--- Data for this task Enclosed Below ---

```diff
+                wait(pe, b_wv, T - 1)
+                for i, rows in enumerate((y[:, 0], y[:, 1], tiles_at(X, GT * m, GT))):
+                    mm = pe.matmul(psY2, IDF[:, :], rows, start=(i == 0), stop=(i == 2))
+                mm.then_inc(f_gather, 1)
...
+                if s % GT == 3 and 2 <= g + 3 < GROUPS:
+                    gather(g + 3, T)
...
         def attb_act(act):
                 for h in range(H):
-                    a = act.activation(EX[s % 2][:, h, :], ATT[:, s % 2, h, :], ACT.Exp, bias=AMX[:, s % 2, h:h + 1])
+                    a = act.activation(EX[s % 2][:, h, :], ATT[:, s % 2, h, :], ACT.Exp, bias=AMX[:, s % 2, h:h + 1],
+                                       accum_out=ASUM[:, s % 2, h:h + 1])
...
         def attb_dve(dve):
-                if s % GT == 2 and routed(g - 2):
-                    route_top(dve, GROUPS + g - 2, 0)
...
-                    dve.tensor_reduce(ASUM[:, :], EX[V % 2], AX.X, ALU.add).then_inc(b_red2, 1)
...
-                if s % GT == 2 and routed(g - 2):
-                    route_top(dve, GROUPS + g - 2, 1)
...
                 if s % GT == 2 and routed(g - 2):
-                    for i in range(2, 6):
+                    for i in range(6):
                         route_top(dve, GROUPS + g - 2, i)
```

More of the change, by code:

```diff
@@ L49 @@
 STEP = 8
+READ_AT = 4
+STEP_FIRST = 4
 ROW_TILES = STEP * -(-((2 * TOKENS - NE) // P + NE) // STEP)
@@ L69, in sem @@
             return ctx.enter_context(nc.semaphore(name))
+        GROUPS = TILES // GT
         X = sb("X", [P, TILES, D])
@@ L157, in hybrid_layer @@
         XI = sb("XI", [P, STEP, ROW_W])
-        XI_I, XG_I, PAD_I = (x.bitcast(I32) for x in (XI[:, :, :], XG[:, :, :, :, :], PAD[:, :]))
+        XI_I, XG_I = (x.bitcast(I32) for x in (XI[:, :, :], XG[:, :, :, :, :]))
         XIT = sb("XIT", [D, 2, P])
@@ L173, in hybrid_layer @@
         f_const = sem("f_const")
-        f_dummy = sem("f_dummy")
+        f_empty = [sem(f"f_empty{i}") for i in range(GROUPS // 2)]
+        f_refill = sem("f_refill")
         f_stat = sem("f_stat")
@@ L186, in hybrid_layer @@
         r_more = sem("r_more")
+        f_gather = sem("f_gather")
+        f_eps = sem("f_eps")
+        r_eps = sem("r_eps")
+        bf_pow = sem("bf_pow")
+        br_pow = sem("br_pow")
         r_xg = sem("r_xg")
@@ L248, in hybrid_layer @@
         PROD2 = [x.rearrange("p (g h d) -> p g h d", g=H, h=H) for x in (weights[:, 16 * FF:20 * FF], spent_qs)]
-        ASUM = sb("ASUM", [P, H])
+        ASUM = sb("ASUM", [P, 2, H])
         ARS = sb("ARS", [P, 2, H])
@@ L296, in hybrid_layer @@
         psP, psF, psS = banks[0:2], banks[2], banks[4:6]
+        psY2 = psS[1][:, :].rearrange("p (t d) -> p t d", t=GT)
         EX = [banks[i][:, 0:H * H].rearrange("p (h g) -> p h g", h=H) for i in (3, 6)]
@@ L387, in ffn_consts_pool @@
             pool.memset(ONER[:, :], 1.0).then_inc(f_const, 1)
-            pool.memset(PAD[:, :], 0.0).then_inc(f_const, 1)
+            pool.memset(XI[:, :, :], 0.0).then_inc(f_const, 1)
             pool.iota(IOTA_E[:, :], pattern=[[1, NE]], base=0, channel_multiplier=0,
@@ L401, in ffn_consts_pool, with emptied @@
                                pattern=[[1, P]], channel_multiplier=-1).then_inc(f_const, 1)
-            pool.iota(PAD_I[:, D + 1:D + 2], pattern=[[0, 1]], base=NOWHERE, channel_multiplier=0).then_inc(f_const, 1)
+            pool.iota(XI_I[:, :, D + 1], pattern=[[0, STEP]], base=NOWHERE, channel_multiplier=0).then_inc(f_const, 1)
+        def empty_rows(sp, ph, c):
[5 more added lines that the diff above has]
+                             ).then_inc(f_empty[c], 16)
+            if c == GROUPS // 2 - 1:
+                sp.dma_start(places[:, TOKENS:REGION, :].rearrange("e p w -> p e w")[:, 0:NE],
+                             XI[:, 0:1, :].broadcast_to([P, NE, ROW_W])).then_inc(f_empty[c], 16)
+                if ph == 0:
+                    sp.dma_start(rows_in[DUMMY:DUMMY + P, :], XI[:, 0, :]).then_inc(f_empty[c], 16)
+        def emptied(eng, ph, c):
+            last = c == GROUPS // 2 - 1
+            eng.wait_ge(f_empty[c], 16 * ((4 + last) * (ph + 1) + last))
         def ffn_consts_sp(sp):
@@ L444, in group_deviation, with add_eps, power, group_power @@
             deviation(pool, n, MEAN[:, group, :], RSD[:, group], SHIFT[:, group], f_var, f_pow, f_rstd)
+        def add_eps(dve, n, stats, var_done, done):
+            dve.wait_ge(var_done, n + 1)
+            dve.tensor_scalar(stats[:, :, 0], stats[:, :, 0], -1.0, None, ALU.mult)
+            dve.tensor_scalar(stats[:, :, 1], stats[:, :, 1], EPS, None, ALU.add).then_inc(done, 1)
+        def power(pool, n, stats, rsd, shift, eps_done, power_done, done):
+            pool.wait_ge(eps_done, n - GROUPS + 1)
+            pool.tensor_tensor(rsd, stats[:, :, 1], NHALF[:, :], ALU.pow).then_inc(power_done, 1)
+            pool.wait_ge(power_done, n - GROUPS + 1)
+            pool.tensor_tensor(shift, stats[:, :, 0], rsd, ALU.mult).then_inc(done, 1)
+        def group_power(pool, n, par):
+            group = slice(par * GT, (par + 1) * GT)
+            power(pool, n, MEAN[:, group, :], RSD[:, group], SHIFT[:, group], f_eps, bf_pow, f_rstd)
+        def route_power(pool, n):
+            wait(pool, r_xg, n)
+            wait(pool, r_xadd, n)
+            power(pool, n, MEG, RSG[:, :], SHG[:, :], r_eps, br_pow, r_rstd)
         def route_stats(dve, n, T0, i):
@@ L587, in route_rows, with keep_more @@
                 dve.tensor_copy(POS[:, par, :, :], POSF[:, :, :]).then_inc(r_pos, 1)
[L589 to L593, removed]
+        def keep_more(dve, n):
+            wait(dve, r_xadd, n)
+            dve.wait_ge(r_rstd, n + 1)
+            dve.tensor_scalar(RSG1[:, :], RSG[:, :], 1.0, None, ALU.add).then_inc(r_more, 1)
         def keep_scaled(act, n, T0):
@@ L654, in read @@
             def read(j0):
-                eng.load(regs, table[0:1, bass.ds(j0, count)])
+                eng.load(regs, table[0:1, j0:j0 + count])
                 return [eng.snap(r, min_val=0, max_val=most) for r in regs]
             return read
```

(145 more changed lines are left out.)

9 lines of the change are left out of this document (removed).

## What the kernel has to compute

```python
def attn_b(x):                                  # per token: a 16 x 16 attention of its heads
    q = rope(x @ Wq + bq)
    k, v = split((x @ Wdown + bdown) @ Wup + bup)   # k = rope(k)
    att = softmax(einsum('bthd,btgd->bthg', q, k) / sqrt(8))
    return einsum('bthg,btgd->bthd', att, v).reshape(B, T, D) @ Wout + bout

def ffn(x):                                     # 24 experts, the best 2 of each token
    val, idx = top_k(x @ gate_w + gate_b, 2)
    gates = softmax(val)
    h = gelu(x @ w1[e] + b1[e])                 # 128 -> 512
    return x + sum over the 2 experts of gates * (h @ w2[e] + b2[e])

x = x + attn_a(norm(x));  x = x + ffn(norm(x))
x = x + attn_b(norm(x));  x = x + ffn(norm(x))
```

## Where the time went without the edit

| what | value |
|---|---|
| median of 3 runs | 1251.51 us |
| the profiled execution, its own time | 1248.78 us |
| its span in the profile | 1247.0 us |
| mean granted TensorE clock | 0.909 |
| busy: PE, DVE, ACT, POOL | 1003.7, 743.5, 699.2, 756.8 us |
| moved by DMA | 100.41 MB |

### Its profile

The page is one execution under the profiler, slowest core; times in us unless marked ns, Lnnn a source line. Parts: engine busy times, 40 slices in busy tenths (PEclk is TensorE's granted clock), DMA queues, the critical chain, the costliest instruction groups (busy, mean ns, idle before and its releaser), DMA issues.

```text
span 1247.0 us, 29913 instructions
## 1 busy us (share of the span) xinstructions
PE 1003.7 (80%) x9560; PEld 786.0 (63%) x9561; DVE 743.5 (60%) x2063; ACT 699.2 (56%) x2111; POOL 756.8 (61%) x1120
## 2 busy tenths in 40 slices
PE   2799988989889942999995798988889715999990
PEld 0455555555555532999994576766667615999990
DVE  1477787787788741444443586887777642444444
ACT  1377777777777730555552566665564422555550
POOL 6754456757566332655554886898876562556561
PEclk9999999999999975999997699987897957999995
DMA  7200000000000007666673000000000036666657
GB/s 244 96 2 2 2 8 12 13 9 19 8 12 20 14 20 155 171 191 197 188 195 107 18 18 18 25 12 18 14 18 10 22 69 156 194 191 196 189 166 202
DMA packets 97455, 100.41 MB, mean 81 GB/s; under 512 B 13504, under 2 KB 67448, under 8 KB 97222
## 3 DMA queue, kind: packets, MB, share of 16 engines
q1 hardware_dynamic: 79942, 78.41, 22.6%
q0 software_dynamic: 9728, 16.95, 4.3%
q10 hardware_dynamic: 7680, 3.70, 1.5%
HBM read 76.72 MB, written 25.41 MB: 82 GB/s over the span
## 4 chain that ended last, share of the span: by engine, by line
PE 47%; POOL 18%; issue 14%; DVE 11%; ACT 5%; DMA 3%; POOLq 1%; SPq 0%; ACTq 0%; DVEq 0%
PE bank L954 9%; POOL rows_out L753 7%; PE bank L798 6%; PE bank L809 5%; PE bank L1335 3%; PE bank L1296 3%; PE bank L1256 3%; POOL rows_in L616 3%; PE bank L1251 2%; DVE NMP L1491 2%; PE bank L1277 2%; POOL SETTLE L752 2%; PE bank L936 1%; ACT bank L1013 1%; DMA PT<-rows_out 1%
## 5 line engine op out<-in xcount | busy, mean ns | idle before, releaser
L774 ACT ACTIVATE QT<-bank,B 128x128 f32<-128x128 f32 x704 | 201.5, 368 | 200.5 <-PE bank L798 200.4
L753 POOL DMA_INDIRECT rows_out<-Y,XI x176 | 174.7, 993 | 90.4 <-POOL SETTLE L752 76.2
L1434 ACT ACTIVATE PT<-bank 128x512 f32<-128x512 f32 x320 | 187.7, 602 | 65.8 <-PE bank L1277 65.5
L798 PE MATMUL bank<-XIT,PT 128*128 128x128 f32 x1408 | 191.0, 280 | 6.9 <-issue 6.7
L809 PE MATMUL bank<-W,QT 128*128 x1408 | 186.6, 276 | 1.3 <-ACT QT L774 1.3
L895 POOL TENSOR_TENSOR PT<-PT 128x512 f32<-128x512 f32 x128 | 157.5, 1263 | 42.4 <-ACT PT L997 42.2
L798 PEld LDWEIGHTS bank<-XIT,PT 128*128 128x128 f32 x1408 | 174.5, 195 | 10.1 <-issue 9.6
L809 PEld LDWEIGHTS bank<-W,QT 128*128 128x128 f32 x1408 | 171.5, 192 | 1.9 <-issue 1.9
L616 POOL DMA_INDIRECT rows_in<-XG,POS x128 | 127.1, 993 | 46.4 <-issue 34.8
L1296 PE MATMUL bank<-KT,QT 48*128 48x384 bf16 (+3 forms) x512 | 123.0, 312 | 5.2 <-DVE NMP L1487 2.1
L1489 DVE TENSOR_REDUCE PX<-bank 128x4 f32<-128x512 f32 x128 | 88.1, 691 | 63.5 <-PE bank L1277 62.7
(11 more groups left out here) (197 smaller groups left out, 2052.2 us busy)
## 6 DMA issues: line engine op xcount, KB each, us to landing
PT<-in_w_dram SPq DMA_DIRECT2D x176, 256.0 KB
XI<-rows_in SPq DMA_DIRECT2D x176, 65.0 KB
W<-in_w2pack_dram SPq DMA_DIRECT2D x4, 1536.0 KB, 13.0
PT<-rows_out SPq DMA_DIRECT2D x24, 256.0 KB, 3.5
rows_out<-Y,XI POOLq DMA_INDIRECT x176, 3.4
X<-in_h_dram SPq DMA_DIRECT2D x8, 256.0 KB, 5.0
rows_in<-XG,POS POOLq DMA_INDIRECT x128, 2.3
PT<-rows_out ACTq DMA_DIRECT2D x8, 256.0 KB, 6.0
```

--- End of Enclosed Data for this task ---

#### Exercise goal:
Go through the data and gather every line that holds "banks".

#### Answer below:
         psP, psF, psS = banks[0:2], banks[2], banks[4:6]
         EX = [banks[i][:, 0:H * H].rearrange("p (h g) -> p h g", h=H) for i in (3, 6)]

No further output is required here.